U.S. patent number 3,782,118 [Application Number 05/315,984] was granted by the patent office on 1974-01-01 for regeneratively cooled thrust gas generator construction and method of making same.
This patent grant is currently assigned to Messerschmitt-Bolkow-Blohm Gesellschaft mit beschrankter Haftung. Invention is credited to Karl Butter, Helmut Dederra, Michael Kaufmann.
United States Patent |
3,782,118 |
Butter , et al. |
January 1, 1974 |
REGENERATIVELY COOLED THRUST GAS GENERATOR CONSTRUCTION AND METHOD
OF MAKING SAME
Abstract
A thrust gas generator includes combustion chamber and a thrust
nozzle and as a plurality of longitudinally arranged and
circumferentially spaced capillary tubes which form closed canals
for the cooling medium, especially a liquid. A metallic layer
particularly one which is applied by electroplating, joins the
capillary tubes to form a pressure-tight combustion chamber. The
electroplated metal is applied to positively embrace the capillary
tubes at their radially outward portions or their radially inward
portions to bridge the spaces between the tubes. The tubes are
shaped so that they have a substantially constant cross section
over major portion of their length and they may include a variable
cross section in the thrust nozzle or neck portion.
Inventors: |
Butter; Karl (Munich,
DT), Kaufmann; Michael (Neubiberg, DT),
Dederra; Helmut (Ottobrunn, DT) |
Assignee: |
Messerschmitt-Bolkow-Blohm
Gesellschaft mit beschrankter Haftung (Ottobrunn bei Muenchen,
DT)
|
Family
ID: |
23226963 |
Appl.
No.: |
05/315,984 |
Filed: |
December 18, 1972 |
Related U.S. Patent Documents
|
|
|
|
|
|
|
Application
Number |
Filing Date |
Patent Number |
Issue Date |
|
|
62448 |
Aug 10, 1970 |
|
|
|
|
Current U.S.
Class: |
60/260; 165/169;
60/267 |
Current CPC
Class: |
F02K
9/64 (20130101) |
Current International
Class: |
F02K
9/64 (20060101); F02K 9/00 (20060101); F02k
011/02 () |
Field of
Search: |
;60/267,39.66,260 |
References Cited
[Referenced By]
U.S. Patent Documents
Primary Examiner: Croyle; Carlton R.
Assistant Examiner: Olsen; Warren
Attorney, Agent or Firm: John J. McGlew et al.
Parent Case Text
This is a streamline continuation, of application Ser. No. 62,448
filed Aug. 10, 1970 now abandoned.
Claims
What is claimed is:
1. A regeneratively cooled thrust gas generator comprising a hollow
tubular wall defining a combustion chamber and a thrust nozzle
having a narrow diameter portion and a diverging portion
terminating in a thrust gas discharge, said hollow tubular wall
being made up of a plurality of longitudinally extending tubes,
each tube forming a closed cooling channel for the flow of a
cooling medium therethrough, and a metallic layer extending between
said tubes at least in the diverging portion of said nozzle and
extending over a portion of the periphery of each tube and bonded
thereto, said metallic layer comprising an electroplated layer
positively embracing the capillary tubes and forming, at least in a
section in the diverging portion of said nozzle, circumferentially
extending wall portions between said tubes of a circumferential
extent at least as great as the diameter of said tubes.

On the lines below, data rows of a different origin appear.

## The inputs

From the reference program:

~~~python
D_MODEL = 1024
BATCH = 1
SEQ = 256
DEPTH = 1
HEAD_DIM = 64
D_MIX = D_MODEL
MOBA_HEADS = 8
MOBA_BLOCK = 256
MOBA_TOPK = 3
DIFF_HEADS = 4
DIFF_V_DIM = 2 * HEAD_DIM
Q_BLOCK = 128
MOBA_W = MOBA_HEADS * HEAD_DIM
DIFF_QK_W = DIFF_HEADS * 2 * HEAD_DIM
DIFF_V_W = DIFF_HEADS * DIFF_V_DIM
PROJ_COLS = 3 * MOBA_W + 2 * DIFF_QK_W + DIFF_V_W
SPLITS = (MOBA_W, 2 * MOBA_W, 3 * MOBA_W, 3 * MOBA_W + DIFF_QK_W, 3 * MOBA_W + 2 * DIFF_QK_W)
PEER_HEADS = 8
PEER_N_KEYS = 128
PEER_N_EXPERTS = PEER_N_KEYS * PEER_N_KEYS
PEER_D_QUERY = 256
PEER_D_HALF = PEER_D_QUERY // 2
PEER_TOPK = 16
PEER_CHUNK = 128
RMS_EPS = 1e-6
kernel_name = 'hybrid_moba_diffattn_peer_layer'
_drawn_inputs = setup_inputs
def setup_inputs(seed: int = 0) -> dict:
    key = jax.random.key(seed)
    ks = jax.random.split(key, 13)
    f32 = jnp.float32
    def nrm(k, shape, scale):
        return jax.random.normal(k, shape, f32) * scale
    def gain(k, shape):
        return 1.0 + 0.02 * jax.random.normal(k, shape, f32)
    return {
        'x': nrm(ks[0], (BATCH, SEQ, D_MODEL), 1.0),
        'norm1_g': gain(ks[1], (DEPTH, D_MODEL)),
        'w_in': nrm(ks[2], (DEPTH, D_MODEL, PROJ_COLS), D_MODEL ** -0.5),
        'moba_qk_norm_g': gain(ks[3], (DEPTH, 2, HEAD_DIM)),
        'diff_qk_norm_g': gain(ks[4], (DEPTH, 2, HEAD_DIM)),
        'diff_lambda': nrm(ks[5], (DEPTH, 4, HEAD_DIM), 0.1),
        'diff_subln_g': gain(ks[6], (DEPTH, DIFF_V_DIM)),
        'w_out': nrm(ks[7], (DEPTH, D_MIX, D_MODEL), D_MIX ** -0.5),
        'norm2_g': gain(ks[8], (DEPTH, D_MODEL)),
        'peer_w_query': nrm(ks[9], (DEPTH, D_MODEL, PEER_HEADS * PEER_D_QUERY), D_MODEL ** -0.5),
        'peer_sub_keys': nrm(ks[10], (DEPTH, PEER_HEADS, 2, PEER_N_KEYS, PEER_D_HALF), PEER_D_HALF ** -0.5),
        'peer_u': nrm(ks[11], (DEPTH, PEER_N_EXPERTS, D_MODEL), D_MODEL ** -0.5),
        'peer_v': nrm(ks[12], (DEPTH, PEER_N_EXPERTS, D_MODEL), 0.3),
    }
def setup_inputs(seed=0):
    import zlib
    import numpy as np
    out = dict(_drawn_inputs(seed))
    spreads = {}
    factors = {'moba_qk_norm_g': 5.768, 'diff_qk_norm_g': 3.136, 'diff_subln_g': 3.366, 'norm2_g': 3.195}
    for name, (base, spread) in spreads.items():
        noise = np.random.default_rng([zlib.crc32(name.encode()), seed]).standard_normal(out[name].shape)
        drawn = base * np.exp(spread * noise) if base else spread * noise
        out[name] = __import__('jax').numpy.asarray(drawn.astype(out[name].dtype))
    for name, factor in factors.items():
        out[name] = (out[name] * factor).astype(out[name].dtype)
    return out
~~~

2. A regeneratively cooled thrust gas generator, according to claim
1, wherein said tubes are of substantially constant cross-section
over their entire lengths.
3. A regeneratively cooled thrust gas generator, according to claim
1, wherein said tubes are of substantially constant cross-section
over at least a major portion of their lengths.

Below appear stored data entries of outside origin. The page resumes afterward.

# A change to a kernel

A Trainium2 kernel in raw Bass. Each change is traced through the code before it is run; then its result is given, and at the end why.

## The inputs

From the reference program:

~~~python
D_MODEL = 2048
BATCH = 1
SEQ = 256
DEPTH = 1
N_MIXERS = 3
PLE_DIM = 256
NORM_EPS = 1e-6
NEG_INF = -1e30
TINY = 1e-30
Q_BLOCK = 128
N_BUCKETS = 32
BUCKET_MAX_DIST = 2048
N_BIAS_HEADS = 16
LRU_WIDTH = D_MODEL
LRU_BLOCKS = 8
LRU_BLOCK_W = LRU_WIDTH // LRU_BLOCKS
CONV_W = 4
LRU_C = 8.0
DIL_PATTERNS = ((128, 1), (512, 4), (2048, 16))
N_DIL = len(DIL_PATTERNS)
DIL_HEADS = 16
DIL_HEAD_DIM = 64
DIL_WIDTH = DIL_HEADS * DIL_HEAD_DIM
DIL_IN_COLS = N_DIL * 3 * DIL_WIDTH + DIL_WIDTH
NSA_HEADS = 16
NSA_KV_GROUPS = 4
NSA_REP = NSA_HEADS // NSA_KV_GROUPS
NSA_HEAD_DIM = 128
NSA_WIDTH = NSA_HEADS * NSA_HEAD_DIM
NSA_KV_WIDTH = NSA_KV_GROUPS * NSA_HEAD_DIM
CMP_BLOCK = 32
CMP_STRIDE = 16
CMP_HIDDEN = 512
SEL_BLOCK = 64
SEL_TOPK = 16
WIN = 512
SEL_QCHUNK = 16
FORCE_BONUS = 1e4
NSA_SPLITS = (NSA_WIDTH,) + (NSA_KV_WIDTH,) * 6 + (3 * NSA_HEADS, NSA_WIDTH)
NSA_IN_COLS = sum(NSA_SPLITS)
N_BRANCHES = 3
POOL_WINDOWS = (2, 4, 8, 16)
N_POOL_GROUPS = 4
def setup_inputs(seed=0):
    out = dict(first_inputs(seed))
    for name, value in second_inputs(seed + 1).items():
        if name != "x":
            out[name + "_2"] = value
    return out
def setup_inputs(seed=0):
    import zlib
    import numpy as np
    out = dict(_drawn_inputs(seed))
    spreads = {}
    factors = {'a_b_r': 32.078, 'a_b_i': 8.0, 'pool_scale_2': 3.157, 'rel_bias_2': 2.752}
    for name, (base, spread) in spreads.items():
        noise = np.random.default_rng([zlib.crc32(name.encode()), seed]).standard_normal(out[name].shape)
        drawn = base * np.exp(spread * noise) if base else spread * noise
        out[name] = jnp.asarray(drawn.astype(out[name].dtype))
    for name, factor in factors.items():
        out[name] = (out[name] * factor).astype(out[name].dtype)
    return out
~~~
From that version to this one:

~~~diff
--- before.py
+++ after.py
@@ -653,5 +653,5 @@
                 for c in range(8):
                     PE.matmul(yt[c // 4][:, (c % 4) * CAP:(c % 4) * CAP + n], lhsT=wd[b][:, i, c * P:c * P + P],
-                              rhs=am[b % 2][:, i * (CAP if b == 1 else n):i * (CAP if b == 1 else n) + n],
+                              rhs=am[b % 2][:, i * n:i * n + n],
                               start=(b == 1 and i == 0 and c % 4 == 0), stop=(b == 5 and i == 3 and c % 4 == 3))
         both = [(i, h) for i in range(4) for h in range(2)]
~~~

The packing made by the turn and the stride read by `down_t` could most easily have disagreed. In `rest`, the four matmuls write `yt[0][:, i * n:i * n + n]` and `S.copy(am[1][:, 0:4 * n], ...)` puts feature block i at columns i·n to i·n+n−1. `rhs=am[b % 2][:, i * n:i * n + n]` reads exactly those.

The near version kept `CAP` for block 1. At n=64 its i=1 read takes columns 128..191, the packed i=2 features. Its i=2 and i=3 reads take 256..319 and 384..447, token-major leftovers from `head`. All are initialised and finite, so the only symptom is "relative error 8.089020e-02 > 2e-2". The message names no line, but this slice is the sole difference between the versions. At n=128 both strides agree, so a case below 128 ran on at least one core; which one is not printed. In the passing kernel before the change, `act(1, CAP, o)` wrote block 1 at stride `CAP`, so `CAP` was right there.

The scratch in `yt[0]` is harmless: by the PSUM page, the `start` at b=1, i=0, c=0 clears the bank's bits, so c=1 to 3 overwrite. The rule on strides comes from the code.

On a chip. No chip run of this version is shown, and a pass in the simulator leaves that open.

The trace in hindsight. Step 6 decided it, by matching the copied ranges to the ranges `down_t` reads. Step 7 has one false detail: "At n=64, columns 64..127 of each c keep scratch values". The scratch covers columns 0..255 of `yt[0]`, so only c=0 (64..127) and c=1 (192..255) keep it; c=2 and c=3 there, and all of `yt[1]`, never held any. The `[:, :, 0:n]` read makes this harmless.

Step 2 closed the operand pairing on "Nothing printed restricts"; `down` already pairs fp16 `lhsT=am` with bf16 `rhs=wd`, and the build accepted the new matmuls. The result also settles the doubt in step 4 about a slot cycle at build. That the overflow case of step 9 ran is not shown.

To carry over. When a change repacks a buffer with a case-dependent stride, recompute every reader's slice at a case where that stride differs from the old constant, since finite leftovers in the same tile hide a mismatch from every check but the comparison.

4. A regeneratively cooled thrust gas generator, according to claim
1, wherein said tubes are in substantially abutting contact at said
narrow diameter portion of said thrust nozzle.
5. A regeneratively cooled thrust gas generator, according to claim
1, including a hollow terminating ring arranged at the discharge
end, said tubes having inturned end portions at said discharge
extending into and sealed with said terminating ring, said ring
being electroplated with said layer.
6. A regeneratively cooled thrust gas generator, according to claim
1, wherein said tubes are distributed around said nozzle
circumference in said divergent wall portion with the spacing
therebetween increasing with the increasing nozzle diameter toward
said thrust discharge, the spacing between said tubes being
exclusively bridged by electroplated material joining said tubes
together.
7. A regeneratively cooled thrust gas generator, comprising a
hollow tubular wall defining a combustion chamber and a thrust
nozzle having a narrow diameter portion and a diverging portion
terminating in a thrust gas discharge, said hollow tubular wall
being made up of a plurality of longitudinally extending
circumferentially arranged tubes with each tube forming a closed
cooling channel for the flow of a cooling medium therethrough, a
circumferentially extending electroplated metallic layer extending
over a portion of the periphery of said tubes along their lengths
and bonded to said tubes, said electroplated layer with said tubes
comprising said hollow tubular wall and with the electroplated
layer extending between said tubes in the area defining said
diverging portion and defining the only interior wall surface
between said tubes at such location.
8. A regeneratively cooled thrust gas generator, according to claim
7, wherein said tubes are in abutting contact in the area defining
said combustion chamber and said thrust nozzle narrow diameter
portion and wherein at such locations, said electroplated layer
extends around the exterior periphery of said tubes.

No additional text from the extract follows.